▶ Task details: Search the entries below for the word "LDWEIGHTS" and copy every line where it appears.

[Stored items]
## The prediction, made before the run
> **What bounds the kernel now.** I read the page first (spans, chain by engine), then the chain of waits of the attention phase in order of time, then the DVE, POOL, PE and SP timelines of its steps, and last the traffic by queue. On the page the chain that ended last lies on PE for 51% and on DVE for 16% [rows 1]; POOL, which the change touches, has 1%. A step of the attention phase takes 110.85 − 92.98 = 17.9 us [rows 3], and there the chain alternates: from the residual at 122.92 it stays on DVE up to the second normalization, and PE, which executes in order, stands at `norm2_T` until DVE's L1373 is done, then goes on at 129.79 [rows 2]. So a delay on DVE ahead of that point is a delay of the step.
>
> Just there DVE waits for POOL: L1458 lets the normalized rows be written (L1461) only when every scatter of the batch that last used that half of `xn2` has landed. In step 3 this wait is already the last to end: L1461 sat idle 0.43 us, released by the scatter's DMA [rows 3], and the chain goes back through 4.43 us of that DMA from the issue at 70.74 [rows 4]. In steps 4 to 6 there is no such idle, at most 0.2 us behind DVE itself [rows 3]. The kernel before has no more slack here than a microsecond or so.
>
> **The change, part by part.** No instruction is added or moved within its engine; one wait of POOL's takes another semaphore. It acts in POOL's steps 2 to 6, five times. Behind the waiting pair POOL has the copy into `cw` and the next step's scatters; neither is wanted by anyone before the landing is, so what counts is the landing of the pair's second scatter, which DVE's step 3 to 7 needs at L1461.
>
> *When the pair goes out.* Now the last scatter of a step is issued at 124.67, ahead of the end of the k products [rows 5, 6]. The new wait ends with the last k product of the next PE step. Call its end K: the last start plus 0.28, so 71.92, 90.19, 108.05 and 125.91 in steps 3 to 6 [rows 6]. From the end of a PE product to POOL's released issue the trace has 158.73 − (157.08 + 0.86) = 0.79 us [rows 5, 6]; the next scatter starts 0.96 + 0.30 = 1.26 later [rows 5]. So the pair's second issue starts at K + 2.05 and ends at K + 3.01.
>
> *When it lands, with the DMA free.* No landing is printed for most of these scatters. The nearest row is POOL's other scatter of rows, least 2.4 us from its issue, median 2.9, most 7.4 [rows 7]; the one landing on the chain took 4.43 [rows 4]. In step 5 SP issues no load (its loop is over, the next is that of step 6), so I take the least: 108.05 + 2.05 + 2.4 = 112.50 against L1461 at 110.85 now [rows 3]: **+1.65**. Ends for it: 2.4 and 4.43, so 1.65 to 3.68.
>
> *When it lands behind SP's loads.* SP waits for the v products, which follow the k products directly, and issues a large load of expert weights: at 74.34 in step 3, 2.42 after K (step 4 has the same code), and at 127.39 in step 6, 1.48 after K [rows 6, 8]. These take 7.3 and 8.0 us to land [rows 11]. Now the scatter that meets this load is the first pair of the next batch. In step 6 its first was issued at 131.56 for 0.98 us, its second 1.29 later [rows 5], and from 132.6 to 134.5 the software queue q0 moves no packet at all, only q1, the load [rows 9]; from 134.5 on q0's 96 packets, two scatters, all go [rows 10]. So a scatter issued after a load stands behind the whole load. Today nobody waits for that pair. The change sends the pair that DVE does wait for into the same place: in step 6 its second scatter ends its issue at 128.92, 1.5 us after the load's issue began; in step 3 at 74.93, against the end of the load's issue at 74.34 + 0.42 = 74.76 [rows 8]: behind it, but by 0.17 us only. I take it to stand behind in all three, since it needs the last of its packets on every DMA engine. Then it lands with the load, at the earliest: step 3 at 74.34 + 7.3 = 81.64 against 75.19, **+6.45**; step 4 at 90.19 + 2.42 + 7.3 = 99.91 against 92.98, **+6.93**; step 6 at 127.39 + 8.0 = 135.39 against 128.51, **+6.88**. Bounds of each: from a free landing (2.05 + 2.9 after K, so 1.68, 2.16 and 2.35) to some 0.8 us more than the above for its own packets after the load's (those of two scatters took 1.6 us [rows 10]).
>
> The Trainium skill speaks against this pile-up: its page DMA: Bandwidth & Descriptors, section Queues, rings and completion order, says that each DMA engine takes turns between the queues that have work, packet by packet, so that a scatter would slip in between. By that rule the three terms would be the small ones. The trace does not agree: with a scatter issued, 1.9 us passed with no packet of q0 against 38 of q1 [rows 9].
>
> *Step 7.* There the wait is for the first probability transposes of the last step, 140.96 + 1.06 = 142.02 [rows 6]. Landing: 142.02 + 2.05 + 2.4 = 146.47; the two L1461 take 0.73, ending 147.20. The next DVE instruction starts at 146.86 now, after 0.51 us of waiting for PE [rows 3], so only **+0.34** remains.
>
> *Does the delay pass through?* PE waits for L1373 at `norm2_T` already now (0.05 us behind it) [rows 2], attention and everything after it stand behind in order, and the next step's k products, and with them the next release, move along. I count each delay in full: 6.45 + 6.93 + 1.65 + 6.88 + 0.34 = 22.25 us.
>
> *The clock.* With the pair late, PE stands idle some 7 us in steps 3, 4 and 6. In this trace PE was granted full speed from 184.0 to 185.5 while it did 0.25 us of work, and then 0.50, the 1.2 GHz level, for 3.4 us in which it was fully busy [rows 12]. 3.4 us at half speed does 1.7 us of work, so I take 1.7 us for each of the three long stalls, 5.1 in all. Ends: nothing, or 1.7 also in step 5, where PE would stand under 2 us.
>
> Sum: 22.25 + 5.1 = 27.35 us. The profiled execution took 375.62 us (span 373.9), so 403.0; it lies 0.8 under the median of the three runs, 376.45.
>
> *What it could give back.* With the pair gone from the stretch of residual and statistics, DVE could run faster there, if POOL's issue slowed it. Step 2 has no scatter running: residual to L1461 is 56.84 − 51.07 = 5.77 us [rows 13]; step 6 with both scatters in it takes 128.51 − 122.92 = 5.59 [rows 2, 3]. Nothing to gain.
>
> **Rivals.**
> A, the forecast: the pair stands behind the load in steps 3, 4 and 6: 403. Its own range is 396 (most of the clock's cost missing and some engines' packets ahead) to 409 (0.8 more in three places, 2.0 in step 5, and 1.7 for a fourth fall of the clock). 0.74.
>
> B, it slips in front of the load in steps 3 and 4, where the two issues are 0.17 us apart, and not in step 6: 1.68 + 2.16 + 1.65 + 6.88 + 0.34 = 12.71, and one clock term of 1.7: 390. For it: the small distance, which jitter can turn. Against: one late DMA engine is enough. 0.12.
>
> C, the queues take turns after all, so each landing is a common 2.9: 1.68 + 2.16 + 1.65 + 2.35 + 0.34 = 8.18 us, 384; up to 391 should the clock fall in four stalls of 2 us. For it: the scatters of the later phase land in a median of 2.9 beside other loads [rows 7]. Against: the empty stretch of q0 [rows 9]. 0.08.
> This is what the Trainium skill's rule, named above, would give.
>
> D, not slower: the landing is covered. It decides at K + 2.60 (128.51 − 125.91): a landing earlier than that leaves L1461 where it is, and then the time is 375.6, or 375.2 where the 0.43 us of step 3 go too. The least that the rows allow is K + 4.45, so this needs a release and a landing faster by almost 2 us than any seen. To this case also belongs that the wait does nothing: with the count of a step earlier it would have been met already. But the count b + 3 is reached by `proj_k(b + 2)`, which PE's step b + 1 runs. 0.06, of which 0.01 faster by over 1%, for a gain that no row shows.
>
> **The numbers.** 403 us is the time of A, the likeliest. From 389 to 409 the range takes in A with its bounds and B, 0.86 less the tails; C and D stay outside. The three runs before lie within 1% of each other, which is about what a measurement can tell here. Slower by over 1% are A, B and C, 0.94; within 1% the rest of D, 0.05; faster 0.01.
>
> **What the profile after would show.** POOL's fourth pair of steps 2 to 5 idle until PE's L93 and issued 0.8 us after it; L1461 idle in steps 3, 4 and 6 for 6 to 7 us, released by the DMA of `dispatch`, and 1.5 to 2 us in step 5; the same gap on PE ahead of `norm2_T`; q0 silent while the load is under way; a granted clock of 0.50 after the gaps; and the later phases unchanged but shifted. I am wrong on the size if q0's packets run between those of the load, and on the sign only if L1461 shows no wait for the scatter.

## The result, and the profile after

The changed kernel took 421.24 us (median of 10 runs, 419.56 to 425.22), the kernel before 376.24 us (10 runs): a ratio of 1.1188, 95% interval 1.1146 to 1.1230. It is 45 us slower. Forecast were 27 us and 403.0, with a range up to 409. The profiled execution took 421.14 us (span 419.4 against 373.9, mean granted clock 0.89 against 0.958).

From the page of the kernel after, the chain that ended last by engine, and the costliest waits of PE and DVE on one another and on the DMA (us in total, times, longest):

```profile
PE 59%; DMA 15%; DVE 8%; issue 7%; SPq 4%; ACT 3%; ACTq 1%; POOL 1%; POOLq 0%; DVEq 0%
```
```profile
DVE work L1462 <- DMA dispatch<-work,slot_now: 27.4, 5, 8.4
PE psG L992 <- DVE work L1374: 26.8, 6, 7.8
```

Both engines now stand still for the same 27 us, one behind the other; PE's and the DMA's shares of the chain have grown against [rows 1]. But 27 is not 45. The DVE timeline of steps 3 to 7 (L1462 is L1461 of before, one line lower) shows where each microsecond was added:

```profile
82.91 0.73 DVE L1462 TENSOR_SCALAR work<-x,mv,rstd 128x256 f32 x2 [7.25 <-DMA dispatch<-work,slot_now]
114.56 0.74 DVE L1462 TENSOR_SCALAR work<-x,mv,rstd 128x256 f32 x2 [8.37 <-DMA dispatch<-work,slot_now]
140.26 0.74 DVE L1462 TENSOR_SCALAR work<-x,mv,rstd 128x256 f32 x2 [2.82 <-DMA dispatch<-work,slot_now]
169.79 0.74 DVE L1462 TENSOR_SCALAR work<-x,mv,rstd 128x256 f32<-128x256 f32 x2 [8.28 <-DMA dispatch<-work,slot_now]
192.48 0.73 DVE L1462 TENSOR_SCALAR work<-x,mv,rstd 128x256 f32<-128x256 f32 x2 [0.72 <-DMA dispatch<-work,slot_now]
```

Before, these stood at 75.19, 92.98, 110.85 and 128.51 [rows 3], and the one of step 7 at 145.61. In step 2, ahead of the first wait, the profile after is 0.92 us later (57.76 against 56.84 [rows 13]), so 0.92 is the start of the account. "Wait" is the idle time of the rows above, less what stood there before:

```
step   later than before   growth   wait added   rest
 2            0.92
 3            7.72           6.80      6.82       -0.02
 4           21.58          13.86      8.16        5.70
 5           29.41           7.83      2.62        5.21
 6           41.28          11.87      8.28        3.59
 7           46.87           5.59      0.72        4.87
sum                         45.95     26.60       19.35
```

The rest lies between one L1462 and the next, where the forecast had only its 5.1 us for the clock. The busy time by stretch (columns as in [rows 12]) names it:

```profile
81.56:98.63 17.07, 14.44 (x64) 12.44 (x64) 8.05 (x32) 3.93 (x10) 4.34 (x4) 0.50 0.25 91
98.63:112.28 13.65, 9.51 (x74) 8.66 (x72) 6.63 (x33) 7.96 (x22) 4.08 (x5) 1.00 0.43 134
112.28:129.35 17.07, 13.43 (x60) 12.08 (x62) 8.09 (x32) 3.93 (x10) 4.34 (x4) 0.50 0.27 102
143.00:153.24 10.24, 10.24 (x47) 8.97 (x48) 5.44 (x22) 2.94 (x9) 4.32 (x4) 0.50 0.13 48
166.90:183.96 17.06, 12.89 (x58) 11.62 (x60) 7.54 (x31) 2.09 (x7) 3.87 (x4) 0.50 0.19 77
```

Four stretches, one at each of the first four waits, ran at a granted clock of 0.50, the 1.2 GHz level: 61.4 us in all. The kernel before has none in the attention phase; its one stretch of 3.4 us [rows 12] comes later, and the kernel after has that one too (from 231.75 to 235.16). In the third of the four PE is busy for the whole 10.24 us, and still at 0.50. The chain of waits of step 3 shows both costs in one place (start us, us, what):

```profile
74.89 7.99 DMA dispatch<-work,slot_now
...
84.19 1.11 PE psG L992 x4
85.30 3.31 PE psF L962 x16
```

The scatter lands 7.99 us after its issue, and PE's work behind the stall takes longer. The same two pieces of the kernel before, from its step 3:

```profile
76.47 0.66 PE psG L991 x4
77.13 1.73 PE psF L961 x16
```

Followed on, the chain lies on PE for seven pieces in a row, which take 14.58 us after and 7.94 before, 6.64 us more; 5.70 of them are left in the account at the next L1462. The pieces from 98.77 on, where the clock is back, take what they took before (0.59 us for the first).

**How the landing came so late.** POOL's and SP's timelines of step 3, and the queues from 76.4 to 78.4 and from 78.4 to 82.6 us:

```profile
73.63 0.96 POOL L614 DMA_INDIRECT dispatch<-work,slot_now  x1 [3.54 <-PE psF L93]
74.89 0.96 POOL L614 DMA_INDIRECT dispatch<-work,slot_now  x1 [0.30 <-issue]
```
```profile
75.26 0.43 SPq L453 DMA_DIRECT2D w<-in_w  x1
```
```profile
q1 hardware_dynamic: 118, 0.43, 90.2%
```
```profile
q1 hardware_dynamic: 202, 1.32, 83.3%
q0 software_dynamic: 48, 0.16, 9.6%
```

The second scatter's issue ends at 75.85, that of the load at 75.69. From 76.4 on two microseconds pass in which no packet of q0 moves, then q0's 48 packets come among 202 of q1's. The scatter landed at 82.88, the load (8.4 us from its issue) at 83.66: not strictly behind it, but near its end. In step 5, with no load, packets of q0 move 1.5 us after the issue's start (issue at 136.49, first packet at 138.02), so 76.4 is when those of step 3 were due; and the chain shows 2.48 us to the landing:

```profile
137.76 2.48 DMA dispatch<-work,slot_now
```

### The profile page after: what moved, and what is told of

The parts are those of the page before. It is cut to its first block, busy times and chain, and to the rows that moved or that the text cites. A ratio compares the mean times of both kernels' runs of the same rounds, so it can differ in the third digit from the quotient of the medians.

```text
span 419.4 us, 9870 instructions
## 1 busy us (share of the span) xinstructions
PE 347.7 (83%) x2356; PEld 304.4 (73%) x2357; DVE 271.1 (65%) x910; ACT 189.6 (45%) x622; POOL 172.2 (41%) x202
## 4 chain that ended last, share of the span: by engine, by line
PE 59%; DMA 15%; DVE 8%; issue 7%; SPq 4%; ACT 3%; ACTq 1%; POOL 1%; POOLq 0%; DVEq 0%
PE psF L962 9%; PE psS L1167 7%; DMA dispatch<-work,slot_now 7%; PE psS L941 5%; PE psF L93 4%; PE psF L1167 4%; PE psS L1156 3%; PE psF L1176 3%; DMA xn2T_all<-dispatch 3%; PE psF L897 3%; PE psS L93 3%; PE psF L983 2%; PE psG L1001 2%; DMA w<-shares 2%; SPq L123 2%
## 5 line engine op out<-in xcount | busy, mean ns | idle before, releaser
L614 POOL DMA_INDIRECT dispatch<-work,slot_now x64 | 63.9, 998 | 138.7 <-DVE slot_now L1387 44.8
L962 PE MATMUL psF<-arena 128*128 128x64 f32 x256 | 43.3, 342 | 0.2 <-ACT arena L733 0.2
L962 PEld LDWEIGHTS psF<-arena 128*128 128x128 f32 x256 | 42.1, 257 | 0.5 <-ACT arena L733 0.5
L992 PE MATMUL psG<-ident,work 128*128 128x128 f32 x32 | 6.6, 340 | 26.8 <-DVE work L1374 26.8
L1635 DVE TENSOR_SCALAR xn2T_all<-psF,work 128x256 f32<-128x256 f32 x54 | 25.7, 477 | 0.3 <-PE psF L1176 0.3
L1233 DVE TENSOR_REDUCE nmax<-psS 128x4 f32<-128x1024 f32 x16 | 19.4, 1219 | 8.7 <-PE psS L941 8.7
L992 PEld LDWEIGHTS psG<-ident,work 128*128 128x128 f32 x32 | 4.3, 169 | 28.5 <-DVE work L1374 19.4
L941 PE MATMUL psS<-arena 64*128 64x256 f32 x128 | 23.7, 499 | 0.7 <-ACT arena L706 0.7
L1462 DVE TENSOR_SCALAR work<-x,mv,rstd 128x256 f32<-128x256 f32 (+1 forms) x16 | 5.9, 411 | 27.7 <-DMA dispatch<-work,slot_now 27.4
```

▶ Response box:
L962 PEld LDWEIGHTS psF<-arena 128*128 128x128 f32 x256 | 42.1, 257 | 0.5 <-ACT arena L733 0.5
L992 PEld LDWEIGHTS psG<-ident,work 128*128 128x128 f32 x32 | 4.3, 169 | 28.5 <-DVE work L1374 19.4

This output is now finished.